*** Data extracts ***

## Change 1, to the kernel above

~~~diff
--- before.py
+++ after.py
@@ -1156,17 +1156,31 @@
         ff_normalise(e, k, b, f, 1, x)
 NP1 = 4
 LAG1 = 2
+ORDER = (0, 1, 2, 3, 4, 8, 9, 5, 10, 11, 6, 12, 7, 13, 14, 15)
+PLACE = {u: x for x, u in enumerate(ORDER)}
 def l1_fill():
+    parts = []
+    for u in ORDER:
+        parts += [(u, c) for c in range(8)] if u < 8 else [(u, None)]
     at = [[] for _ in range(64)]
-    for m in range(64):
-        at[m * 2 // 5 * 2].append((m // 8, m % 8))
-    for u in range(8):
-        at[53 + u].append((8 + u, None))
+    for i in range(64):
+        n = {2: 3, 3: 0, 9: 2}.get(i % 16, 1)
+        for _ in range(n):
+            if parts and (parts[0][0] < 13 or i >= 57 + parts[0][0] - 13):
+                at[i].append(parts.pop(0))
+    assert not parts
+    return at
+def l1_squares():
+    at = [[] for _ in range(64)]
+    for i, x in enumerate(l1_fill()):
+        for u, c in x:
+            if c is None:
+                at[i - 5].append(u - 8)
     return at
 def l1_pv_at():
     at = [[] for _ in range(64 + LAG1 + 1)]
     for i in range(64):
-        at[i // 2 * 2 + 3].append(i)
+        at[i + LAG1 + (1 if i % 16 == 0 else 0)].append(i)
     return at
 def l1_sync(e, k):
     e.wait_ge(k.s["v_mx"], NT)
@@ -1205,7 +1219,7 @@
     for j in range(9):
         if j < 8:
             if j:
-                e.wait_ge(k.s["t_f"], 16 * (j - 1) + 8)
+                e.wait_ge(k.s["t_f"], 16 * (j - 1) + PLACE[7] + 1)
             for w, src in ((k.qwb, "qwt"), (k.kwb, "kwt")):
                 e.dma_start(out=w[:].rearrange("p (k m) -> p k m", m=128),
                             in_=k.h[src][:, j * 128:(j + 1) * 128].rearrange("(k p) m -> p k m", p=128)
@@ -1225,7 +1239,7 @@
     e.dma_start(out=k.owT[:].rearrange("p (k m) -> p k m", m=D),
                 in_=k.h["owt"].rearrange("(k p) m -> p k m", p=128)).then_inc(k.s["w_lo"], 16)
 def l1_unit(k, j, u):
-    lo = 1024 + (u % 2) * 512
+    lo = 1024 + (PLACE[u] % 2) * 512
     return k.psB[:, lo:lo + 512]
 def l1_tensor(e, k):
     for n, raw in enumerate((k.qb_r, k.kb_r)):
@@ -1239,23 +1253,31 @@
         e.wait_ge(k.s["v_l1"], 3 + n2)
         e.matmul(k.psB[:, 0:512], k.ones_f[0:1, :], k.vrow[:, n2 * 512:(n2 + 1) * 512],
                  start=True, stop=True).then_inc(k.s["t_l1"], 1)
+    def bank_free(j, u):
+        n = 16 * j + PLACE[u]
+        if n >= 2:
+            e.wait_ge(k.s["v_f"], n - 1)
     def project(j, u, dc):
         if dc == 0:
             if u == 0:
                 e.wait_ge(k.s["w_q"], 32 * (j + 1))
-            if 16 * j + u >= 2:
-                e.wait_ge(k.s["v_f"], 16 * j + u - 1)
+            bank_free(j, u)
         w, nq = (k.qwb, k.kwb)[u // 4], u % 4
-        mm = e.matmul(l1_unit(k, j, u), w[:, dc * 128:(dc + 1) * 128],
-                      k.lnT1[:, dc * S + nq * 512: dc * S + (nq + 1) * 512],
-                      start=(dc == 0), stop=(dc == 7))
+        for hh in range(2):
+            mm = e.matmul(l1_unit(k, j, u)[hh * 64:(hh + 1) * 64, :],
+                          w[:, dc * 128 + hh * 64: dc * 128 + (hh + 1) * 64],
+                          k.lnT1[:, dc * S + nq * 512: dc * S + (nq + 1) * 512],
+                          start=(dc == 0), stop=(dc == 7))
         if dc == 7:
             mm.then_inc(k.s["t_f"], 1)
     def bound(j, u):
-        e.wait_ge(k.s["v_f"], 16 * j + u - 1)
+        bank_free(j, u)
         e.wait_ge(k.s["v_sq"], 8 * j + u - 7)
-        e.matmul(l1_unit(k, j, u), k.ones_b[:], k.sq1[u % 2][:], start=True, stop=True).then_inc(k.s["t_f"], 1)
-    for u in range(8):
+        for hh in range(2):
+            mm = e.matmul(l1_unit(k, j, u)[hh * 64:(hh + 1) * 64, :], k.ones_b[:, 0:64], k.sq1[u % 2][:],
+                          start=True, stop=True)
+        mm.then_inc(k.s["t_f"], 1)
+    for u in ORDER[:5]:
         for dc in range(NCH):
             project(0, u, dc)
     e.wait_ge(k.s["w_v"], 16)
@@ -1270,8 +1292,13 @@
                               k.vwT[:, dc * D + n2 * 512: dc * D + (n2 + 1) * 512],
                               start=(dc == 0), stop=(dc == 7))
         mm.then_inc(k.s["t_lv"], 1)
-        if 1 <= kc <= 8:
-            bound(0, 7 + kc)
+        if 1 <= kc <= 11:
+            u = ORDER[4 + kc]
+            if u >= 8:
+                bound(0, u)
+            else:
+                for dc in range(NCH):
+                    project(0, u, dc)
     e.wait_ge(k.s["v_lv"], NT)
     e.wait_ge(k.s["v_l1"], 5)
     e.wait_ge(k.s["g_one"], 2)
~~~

*** End of Data extracts ***

What is being asked:
All of the data above needs to be written out exactly.

Result:
## Change 1, to the kernel above

~~~diff
--- before.py
+++ after.py
@@ -1156,17 +1156,31 @@
         ff_normalise(e, k, b, f, 1, x)
 NP1 = 4
 LAG1 = 2
+ORDER = (0, 1, 2, 3, 4, 8, 9, 5, 10, 11, 6, 12, 7, 13, 14, 15)
+PLACE = {u: x for x, u in enumerate(ORDER)}
 def l1_fill():
+    parts = []
+    for u in ORDER:
+        parts += [(u, c) for c in range(8)] if u < 8 else [(u, None)]
     at = [[] for _ in range(64)]
-    for m in range(64):
-        at[m * 2 // 5 * 2].append((m // 8, m % 8))
-    for u in range(8):
-        at[53 + u].append((8 + u, None))
+    for i in range(64):
+        n = {2: 3, 3: 0, 9: 2}.get(i % 16, 1)
+        for _ in range(n):
+            if parts and (parts[0][0] < 13 or i >= 57 + parts[0][0] - 13):
+                at[i].append(parts.pop(0))
+    assert not parts
+    return at
+def l1_squares():
+    at = [[] for _ in range(64)]
+    for i, x in enumerate(l1_fill()):
+        for u, c in x:
+            if c is None:
+                at[i - 5].append(u - 8)
     return at
 def l1_pv_at():
     at = [[] for _ in range(64 + LAG1 + 1)]
     for i in range(64):
-        at[i // 2 * 2 + 3].append(i)
+        at[i + LAG1 + (1 if i % 16 == 0 else 0)].append(i)
     return at
 def l1_sync(e, k):
     e.wait_ge(k.s["v_mx"], NT)
@@ -1205,7 +1219,7 @@
     for j in range(9):
         if j < 8:
             if j:
-                e.wait_ge(k.s["t_f"], 16 * (j - 1) + 8)
+                e.wait_ge(k.s["t_f"], 16 * (j - 1) + PLACE[7] + 1)
             for w, src in ((k.qwb, "qwt"), (k.kwb, "kwt")):
                 e.dma_start(out=w[:].rearrange("p (k m) -> p k m", m=128),
                             in_=k.h[src][:, j * 128:(j + 1) * 128].rearrange("(k p) m -> p k m", p=128)
@@ -1225,7 +1239,7 @@
     e.dma_start(out=k.owT[:].rearrange("p (k m) -> p k m", m=D),
                 in_=k.h["owt"].rearrange("(k p) m -> p k m", p=128)).then_inc(k.s["w_lo"], 16)
 def l1_unit(k, j, u):
-    lo = 1024 + (u % 2) * 512
+    lo = 1024 + (PLACE[u] % 2) * 512
     return k.psB[:, lo:lo + 512]
 def l1_tensor(e, k):
     for n, raw in enumerate((k.qb_r, k.kb_r)):
@@ -1239,23 +1253,31 @@
         e.wait_ge(k.s["v_l1"], 3 + n2)
         e.matmul(k.psB[:, 0:512], k.ones_f[0:1, :], k.vrow[:, n2 * 512:(n2 + 1) * 512],
                  start=True, stop=True).then_inc(k.s["t_l1"], 1)
+    def bank_free(j, u):
+        n = 16 * j + PLACE[u]
+        if n >= 2:
+            e.wait_ge(k.s["v_f"], n - 1)
     def project(j, u, dc):
         if dc == 0:
             if u == 0:
                 e.wait_ge(k.s["w_q"], 32 * (j + 1))
-            if 16 * j + u >= 2:
-                e.wait_ge(k.s["v_f"], 16 * j + u - 1)
+            bank_free(j, u)
         w, nq = (k.qwb, k.kwb)[u // 4], u % 4
-        mm = e.matmul(l1_unit(k, j, u), w[:, dc * 128:(dc + 1) * 128],
-                      k.lnT1[:, dc * S + nq * 512: dc * S + (nq + 1) * 512],
-                      start=(dc == 0), stop=(dc == 7))
+        for hh in range(2):
+            mm = e.matmul(l1_unit(k, j, u)[hh * 64:(hh + 1) * 64, :],
+                          w[:, dc * 128 + hh * 64: dc * 128 + (hh + 1) * 64],
+                          k.lnT1[:, dc * S + nq * 512: dc * S + (nq + 1) * 512],
+                          start=(dc == 0), stop=(dc == 7))
         if dc == 7:
             mm.then_inc(k.s["t_f"], 1)
     def bound(j, u):
-        e.wait_ge(k.s["v_f"], 16 * j + u - 1)
+        bank_free(j, u)
         e.wait_ge(k.s["v_sq"], 8 * j + u - 7)
-        e.matmul(l1_unit(k, j, u), k.ones_b[:], k.sq1[u % 2][:], start=True, stop=True).then_inc(k.s["t_f"], 1)
-    for u in range(8):
+        for hh in range(2):
+            mm = e.matmul(l1_unit(k, j, u)[hh * 64:(hh + 1) * 64, :], k.ones_b[:, 0:64], k.sq1[u % 2][:],
+                          start=True, stop=True)
+        mm.then_inc(k.s["t_f"], 1)
+    for u in ORDER[:5]:
         for dc in range(NCH):
             project(0, u, dc)
     e.wait_ge(k.s["w_v"], 16)
@@ -1270,8 +1292,13 @@
                               k.vwT[:, dc * D + n2 * 512: dc * D + (n2 + 1) * 512],
                               start=(dc == 0), stop=(dc == 7))
         mm.then_inc(k.s["t_lv"], 1)
-        if 1 <= kc <= 8:
-            bound(0, 7 + kc)
+        if 1 <= kc <= 11:
+            u = ORDER[4 + kc]
+            if u >= 8:
+                bound(0, u)
+            else:
+                for dc in range(NCH):
+                    project(0, u, dc)
     e.wait_ge(k.s["v_lv"], NT)
     e.wait_ge(k.s["v_l1"], 5)
     e.wait_ge(k.s["g_one"], 2)
~~~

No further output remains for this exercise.